= DATA FOR ANALYSIS =
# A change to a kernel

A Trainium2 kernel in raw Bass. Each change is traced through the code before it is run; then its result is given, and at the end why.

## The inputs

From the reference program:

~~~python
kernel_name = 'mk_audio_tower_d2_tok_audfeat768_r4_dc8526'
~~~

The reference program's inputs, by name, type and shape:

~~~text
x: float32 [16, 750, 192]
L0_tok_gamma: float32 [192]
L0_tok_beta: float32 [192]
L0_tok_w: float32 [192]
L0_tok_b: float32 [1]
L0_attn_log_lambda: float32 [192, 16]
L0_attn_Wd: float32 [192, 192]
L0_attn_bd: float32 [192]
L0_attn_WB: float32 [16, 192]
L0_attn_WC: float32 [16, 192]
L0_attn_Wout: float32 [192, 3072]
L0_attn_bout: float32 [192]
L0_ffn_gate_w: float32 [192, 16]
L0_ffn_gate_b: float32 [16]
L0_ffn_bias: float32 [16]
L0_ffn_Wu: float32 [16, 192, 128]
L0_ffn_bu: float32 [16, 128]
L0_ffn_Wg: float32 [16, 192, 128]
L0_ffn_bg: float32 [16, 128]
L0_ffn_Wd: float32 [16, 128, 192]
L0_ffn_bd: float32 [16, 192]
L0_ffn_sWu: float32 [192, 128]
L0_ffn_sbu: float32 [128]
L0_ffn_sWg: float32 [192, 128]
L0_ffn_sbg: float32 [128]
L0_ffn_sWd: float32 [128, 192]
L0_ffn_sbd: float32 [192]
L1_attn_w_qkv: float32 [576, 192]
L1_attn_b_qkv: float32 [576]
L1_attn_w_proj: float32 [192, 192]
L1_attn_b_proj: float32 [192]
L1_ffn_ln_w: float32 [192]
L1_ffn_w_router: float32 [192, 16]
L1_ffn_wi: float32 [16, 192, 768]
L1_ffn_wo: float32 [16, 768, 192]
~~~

= ACTIVITY =
Show me every line in the data above that includes "change".

= OUTPUT OF THE TASK =
# A change to a kernel
A Trainium2 kernel in raw Bass. Each change is traced through the code before it is run; then its result is given, and at the end why.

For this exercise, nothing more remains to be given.